3. I noticed one major omission from the discussion, which is the PetR/PetP (or BlaR/CopY) system recently characterized in a cyanobacterium, in which a copper-responsive membrane protease controls the abundance of a CopY-type response regulator to enable a switch between the expression of plastocyanin and cytochrome c6 (Garcia-Canas et al PNAS 118(2021). The system seems to be absent from the small number of representative cyanobacteria considered here, but there are homologs in some ecologically-significant marine species, including the nitrogen-fixers Crocosphaera watsonii and Trichodesmium erythraeum. The paper discusses CopY, but it would be interesting to see if there are BlaR homologs in other marine bacteria.

 

The reviewer makes an excellent suggestion about adding the BlaR system homologs to the analysis. We originally only included the copper-associated signal transduction system that regulates the expression of copper homeostasis systems in our analyses. The PetR/PetP system first identified in Cyanobacteria, regulates the activity of CopY system regulator by copper-responsive BlaR protease, is intriguing. Its presence in many Cyanobacteria, a major component in marine systems, necessitates its inclusion in the analyses. This system is unique, where a membrane protease regulates the cytoplasmic CopY system regulator in response to copper, which is different from CopY’s typical regulation. This would be an excellent addition to the overall analyses of copper-associated systems in marine bacteria and was thus included in the study.

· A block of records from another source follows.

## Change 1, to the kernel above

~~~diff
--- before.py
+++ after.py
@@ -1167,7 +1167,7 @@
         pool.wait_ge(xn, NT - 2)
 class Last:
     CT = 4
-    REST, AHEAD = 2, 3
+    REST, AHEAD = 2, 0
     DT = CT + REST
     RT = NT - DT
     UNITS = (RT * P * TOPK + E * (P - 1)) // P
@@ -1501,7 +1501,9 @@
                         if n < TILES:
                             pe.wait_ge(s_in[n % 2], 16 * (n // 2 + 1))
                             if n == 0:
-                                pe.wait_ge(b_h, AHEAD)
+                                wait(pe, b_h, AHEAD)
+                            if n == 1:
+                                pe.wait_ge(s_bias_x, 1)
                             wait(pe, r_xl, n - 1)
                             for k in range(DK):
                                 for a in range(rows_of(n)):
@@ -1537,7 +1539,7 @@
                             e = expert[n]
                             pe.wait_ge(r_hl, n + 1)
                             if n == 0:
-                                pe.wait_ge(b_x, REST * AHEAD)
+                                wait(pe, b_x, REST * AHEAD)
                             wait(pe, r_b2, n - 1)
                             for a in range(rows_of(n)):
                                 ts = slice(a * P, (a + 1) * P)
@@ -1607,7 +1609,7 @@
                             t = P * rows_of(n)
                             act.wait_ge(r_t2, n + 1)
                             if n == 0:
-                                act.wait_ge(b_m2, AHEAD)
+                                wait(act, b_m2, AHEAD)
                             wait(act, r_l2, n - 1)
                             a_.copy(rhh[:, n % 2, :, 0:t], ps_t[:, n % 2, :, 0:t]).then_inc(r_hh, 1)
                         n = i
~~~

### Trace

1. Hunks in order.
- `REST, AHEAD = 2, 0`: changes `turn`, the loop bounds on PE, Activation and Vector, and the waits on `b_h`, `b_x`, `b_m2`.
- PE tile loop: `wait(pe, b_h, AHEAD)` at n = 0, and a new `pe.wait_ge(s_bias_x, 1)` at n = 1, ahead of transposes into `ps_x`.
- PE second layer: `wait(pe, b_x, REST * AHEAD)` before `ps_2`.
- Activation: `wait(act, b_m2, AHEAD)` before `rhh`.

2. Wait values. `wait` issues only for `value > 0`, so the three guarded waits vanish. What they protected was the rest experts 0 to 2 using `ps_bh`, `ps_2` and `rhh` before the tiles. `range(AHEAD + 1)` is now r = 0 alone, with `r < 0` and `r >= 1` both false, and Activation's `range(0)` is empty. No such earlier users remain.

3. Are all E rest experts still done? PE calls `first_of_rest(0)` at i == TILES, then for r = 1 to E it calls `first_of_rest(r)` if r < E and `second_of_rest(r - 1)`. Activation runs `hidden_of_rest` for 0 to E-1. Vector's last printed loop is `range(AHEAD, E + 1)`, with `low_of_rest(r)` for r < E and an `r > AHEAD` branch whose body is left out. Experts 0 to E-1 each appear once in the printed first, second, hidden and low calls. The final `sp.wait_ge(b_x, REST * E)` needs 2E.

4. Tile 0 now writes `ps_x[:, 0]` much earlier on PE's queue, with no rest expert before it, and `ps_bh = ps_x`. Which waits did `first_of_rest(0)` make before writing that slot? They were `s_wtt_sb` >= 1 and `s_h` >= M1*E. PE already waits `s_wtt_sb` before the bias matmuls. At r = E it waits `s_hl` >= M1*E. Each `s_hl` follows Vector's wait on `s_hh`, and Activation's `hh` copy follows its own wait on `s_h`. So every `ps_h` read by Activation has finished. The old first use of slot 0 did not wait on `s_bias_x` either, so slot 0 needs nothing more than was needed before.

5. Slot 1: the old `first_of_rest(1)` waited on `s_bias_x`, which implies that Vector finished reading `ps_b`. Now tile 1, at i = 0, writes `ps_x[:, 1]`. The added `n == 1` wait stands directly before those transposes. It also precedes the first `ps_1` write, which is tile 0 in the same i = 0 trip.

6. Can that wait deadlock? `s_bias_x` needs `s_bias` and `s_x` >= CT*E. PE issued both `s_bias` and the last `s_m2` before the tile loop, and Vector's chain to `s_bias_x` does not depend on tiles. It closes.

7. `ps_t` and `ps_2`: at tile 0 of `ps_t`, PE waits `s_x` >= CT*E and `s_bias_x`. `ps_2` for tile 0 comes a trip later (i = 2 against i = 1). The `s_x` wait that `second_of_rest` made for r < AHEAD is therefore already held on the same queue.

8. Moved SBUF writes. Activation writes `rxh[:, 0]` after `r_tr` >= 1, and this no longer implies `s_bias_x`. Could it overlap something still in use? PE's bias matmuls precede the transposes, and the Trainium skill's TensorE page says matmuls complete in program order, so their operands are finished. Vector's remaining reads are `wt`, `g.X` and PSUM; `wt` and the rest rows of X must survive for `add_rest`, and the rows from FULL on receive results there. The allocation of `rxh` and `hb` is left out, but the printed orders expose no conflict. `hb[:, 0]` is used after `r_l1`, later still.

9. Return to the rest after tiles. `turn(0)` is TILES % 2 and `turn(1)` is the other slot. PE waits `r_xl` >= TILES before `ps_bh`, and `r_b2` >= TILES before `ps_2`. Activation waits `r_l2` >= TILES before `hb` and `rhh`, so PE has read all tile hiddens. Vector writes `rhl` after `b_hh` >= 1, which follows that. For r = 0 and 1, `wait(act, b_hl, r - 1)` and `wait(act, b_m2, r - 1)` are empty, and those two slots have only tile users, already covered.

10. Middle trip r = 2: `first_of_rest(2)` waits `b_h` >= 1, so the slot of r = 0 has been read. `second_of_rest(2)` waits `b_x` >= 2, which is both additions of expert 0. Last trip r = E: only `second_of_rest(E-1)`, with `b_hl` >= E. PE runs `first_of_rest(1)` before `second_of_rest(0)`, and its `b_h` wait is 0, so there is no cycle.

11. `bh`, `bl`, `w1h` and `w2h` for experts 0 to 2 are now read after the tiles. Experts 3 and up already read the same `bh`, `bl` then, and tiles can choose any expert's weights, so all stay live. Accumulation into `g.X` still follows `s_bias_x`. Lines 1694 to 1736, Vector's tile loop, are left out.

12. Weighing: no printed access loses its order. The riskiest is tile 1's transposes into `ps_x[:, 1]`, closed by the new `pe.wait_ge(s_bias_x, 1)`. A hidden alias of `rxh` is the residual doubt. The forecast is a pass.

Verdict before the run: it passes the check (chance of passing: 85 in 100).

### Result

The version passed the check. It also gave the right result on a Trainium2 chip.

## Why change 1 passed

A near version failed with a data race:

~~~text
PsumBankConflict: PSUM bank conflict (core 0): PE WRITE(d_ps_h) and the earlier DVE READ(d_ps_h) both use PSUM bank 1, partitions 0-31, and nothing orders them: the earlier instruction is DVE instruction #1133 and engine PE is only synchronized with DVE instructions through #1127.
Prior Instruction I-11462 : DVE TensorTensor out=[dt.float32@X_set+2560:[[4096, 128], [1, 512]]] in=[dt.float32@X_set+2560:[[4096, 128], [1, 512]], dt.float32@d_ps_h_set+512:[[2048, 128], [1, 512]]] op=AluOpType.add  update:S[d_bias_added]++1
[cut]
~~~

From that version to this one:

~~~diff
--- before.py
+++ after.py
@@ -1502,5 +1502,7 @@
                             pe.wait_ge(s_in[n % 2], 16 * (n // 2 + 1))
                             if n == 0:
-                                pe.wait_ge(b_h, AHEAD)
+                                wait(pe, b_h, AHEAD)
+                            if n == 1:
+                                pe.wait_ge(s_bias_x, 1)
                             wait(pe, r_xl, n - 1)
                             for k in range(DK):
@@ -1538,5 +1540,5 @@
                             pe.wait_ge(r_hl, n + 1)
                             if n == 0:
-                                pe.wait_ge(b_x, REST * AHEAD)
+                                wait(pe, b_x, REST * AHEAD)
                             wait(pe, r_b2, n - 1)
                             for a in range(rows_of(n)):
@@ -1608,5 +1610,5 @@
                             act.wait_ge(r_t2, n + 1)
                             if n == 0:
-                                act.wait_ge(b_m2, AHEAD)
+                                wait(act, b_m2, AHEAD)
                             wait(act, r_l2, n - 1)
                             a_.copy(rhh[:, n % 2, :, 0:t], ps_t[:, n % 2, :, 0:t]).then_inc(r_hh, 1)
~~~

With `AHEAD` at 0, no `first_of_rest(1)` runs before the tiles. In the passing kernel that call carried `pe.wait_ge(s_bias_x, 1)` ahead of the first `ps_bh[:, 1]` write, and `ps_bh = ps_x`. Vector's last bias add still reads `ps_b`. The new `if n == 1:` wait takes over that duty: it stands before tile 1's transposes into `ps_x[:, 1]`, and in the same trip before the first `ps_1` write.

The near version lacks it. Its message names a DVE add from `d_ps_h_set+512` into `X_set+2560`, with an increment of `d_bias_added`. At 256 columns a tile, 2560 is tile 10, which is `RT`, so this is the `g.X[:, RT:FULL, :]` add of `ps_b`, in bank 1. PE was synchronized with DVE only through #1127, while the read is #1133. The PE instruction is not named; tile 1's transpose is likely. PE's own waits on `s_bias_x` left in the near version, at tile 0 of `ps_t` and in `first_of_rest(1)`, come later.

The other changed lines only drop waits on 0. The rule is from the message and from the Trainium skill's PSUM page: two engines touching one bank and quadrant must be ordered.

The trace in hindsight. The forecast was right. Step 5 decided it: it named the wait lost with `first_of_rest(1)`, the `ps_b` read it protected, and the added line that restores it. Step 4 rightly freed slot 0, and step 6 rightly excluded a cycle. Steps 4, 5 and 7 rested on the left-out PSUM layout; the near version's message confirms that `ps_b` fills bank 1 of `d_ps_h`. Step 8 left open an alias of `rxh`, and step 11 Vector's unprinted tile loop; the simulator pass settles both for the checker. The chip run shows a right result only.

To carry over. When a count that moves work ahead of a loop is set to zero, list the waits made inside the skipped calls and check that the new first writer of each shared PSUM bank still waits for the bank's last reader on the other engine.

We added two additional marine Cyanobacteriota to the analysis to increase representation from the Cyanobacteriota phylum. However, we did not find the CopY/BlaR homologs in these bacterial species from the Cyanobacteriota phylum. We made some exciting observations of the presence of the BlaR homologs in other heterotrophic marine organisms.

 

Author Response File: Author Response.pdf

Round 2

Reviewer 1 Report

As it has been revised. This manuscript could be accepted.